🤖 AI Summary
This work addresses the lack of comprehensive evaluation of cross-modal reasoning capabilities in Large Multimodal Models (LMMs) for scientific chart understanding and code generation. To this end, we introduce ChartCodeBench—the first cross-modal benchmark specifically designed for scientific charts—built upon 4,800 human-annotated, high-fidelity triplets (chart, description, code) derived from real academic papers. It covers 18 major and 4 sub-categories, with 201 fine-grained chart types. We propose a multi-level automated evaluation framework integrating syntactic correctness, functional equivalence, and visual fidelity, enabling unified assessment of both open- and closed-source LMMs. Experimental results reveal substantial limitations: GPT-4o and InternVL2-Llama3-76B achieve only 82.2 and 61.6 average scores on Direct and Customized Mimic tasks, respectively, highlighting critical bottlenecks in complex cross-modal reasoning.
📝 Abstract
We introduce a new benchmark, ChartMimic, aimed at assessing the visually-grounded code generation capabilities of large multimodal models (LMMs).

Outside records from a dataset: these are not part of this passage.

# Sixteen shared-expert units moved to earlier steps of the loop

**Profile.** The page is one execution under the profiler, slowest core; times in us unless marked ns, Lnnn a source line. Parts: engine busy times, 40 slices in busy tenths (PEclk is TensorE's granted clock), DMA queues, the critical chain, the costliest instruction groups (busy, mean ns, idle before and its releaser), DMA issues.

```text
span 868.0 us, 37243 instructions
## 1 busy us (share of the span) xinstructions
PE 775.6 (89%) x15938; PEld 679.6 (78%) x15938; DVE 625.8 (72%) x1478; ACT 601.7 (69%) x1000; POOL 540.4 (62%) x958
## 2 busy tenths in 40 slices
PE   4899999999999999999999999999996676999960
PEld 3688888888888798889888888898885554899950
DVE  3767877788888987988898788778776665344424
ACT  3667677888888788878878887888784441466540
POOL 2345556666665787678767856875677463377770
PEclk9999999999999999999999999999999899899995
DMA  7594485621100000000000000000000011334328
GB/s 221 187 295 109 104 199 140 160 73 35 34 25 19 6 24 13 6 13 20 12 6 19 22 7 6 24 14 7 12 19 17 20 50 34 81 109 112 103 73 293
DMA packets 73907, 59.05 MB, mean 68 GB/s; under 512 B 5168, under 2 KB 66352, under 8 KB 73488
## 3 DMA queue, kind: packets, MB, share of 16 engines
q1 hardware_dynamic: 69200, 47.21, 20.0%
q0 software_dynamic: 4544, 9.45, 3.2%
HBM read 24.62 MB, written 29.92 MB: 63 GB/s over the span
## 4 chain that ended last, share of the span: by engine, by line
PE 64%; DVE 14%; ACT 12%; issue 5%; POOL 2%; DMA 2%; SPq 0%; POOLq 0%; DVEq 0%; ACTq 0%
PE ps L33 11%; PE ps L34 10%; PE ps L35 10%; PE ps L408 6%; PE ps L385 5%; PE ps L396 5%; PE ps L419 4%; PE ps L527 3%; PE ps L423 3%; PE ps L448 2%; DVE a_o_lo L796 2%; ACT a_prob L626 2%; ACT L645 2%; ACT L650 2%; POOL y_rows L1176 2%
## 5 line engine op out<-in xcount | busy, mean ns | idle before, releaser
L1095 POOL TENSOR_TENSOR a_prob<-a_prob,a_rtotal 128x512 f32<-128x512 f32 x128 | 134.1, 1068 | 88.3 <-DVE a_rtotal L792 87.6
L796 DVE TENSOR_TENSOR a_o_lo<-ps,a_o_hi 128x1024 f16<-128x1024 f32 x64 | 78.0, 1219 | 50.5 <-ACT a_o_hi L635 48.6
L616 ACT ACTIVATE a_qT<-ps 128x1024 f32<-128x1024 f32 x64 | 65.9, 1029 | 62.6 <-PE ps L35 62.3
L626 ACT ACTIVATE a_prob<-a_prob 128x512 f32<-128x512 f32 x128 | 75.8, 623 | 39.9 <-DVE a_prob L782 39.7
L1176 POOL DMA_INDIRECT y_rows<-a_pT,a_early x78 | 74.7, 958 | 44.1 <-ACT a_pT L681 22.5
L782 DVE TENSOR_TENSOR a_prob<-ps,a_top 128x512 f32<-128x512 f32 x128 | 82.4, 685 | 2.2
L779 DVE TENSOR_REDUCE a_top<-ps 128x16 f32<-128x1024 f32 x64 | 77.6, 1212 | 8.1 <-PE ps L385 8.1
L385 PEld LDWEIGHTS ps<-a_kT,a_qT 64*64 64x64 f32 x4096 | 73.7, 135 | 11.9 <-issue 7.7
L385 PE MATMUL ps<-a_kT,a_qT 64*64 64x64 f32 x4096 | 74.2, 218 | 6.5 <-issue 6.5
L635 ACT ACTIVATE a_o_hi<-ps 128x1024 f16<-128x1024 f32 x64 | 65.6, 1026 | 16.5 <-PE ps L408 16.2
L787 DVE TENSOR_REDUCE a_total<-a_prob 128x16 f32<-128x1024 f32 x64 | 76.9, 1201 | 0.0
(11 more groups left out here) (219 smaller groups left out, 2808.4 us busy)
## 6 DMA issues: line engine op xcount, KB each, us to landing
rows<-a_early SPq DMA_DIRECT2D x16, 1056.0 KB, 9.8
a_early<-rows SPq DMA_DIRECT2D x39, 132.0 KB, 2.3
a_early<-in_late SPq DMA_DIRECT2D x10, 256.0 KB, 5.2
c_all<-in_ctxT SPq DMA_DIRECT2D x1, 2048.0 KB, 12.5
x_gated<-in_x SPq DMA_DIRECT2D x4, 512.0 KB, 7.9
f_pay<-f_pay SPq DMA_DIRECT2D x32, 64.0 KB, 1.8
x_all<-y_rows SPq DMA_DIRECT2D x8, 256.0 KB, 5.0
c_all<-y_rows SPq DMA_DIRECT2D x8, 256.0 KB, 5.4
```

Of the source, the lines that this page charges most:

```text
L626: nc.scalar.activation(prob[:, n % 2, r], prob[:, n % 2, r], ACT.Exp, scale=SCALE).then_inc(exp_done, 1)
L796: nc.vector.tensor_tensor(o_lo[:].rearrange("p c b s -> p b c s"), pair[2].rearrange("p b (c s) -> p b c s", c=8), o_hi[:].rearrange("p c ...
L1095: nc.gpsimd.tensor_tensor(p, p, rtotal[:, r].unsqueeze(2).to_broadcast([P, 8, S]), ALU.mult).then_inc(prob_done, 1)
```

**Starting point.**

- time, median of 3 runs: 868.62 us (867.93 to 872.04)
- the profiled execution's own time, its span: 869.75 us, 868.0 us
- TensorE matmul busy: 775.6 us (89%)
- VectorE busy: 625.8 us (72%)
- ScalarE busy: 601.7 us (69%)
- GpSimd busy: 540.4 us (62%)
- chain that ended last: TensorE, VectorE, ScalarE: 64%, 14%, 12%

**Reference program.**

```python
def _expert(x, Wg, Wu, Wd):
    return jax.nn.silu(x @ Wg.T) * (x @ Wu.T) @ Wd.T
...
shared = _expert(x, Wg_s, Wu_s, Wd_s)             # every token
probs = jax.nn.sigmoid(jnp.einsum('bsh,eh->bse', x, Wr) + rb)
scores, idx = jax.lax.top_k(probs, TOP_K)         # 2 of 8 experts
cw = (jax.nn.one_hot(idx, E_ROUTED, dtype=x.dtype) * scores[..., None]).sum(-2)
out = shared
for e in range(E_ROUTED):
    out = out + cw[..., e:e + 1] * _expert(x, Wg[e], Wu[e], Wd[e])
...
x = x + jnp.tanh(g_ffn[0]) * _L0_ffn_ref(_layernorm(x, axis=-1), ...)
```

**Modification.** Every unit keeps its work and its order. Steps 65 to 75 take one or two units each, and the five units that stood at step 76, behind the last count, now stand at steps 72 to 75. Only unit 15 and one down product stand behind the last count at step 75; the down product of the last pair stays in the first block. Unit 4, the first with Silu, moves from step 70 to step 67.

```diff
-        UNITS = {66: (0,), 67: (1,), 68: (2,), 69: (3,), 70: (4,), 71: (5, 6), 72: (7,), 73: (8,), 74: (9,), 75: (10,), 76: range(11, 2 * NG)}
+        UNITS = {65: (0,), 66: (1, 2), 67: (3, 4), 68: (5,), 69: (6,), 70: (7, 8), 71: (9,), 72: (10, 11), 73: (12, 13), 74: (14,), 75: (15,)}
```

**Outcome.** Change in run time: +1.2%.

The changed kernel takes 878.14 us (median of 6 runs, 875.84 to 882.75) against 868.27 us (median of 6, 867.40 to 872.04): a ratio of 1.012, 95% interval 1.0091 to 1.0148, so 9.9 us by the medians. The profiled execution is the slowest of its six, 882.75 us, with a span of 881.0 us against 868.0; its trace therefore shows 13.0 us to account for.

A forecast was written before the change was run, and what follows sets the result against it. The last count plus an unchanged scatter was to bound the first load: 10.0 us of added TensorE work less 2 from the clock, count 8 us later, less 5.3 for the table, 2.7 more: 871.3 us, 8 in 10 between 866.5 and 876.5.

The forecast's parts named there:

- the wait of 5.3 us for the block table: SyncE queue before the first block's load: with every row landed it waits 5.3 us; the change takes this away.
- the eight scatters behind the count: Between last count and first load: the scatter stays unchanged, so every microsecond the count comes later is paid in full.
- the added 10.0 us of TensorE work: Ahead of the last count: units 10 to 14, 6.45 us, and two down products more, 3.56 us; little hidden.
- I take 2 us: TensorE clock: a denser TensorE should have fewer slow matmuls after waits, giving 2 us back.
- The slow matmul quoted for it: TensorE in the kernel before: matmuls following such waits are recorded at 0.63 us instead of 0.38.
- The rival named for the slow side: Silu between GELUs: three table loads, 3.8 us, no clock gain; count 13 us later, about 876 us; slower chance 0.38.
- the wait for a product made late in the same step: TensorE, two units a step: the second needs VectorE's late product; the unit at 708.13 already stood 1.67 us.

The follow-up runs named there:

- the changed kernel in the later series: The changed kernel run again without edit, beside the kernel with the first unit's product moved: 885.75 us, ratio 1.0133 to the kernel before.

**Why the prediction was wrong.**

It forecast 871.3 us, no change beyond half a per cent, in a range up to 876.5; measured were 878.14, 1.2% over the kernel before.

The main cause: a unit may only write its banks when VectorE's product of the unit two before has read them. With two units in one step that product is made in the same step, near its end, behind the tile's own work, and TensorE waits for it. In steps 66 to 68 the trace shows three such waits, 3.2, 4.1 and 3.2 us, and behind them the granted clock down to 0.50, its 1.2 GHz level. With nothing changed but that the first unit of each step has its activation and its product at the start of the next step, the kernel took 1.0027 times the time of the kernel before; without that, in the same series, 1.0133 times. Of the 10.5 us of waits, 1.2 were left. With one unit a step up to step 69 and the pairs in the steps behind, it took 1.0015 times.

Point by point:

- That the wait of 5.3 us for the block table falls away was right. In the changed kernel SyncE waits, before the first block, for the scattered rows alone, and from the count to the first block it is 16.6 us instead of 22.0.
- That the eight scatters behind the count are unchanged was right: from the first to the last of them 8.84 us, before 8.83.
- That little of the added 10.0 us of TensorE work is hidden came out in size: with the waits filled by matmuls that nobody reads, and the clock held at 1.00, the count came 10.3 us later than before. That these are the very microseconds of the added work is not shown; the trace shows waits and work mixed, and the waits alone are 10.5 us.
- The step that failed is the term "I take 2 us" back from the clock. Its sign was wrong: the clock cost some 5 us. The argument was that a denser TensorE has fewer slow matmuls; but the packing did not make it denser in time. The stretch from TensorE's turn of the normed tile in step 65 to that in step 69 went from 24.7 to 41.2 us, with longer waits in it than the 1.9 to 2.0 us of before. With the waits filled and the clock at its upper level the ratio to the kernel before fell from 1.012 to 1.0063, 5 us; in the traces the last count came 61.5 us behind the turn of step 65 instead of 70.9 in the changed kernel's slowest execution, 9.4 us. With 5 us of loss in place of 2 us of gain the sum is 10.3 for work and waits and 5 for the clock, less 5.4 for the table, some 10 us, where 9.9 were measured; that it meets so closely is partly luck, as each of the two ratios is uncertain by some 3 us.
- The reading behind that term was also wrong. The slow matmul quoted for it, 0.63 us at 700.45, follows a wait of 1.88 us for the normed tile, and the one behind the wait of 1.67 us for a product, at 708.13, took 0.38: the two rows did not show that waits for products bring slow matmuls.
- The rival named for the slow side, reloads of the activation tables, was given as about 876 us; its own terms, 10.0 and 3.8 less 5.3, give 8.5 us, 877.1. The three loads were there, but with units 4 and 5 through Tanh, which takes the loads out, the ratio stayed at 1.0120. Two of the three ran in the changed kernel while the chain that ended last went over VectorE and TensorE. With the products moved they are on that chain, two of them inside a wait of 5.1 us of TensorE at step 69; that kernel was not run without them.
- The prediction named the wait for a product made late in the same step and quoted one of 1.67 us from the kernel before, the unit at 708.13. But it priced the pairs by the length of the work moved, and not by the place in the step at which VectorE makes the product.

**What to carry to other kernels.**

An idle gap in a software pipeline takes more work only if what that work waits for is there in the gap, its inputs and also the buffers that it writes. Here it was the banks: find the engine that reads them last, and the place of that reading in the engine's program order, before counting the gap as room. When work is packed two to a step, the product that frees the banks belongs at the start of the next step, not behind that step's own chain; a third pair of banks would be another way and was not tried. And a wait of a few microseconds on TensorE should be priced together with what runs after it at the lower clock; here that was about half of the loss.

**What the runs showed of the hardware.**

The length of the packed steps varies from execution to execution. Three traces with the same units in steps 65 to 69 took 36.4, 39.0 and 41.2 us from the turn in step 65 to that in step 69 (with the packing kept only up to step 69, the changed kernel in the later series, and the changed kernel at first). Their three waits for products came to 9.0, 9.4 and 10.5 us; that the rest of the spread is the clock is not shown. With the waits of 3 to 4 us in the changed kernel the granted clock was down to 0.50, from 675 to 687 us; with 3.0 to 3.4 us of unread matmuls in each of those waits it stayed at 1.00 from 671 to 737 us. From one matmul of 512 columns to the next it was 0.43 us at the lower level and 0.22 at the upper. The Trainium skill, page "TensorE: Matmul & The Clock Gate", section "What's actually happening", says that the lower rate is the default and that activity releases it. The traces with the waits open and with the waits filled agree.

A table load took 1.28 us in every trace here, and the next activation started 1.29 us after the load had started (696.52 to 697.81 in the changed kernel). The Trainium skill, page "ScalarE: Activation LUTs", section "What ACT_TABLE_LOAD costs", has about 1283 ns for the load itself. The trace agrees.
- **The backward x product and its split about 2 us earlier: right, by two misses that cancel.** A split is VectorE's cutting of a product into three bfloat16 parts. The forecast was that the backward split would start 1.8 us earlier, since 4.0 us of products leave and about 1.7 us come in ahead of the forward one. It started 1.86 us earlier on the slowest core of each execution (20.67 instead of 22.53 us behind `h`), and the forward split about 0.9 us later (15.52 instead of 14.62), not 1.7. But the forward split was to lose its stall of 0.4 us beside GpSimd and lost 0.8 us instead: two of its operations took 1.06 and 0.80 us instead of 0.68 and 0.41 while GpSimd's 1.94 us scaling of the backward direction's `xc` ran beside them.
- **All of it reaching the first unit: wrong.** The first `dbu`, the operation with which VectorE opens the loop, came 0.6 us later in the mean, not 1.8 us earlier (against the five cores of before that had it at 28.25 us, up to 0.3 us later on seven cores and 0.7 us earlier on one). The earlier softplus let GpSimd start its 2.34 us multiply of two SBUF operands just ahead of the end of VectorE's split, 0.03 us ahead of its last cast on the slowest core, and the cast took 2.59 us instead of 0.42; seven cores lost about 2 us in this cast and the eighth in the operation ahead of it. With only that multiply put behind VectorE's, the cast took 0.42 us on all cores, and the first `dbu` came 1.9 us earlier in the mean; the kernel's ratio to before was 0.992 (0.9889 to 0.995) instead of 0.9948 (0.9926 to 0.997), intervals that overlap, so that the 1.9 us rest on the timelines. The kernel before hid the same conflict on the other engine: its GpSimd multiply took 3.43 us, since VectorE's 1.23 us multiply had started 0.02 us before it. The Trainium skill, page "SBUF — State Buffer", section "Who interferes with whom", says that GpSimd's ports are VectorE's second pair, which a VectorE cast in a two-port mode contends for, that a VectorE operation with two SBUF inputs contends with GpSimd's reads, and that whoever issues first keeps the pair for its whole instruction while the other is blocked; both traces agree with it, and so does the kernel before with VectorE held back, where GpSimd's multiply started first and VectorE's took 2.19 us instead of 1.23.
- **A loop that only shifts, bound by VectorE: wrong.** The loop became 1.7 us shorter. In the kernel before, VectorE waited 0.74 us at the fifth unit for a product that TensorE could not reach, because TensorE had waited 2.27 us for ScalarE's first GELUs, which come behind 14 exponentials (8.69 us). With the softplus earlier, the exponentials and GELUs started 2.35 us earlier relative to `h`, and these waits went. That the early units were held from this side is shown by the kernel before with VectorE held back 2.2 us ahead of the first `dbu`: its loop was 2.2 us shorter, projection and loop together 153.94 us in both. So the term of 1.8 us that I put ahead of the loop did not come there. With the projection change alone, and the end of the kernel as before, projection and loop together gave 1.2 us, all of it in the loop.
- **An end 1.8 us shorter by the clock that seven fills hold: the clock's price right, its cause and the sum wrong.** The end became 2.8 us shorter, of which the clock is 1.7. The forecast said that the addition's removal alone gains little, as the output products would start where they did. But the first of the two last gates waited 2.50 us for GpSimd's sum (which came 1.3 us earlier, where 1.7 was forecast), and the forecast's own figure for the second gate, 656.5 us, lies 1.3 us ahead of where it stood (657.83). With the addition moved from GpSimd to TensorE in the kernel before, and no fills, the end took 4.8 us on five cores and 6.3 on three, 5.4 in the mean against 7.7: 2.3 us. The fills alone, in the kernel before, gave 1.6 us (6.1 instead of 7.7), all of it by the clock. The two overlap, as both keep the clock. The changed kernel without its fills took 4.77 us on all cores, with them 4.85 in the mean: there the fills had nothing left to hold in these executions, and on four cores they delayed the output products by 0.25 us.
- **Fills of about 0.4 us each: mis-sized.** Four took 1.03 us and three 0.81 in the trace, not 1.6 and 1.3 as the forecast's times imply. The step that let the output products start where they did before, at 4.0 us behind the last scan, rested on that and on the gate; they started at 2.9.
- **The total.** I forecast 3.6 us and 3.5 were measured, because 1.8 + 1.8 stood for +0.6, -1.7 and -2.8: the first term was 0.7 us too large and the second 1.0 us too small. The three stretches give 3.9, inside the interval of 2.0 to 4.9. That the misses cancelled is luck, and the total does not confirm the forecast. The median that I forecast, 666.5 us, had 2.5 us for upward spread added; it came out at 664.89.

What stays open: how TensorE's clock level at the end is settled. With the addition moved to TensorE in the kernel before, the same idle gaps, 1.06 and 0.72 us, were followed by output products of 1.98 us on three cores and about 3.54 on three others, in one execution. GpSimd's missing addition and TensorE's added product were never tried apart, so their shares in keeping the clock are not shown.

ChartMimic utilizes information-intensive visual charts and textual instructions as inputs, requiring LMMs to generate the corresponding code for chart rendering. ChartMimic includes 4,800 human-curated (figure, instruction, code) triplets, which represent the authentic chart use cases found in scientific papers across various domains (e.g., Physics, Computer Science, Economics, etc). These charts span 18 regular types and 4 advanced types, diversifying into 201 subcategories. Furthermore, we propose multi-level evaluation metrics to provide an automatic and thorough assessment of the output code and the rendered charts. Unlike existing code generation benchmarks, ChartMimic places emphasis on evaluating LMMs' capacity to harmonize a blend of cognitive capabilities, encompassing visual understanding, code generation, and cross-modal reasoning. The evaluation of $3$ proprietary models and 14 open-weight models highlights the substantial challenges posed by ChartMimic. Even the advanced GPT-4o, InternVL2-Llama3-76B only achieved an average score across Direct Mimic and Customized Mimic tasks of 82.2 and 61.6, respectively, indicating significant room for improvement. We anticipate that ChartMimic will inspire the development of LMMs, advancing the pursuit of artificial general intelligence.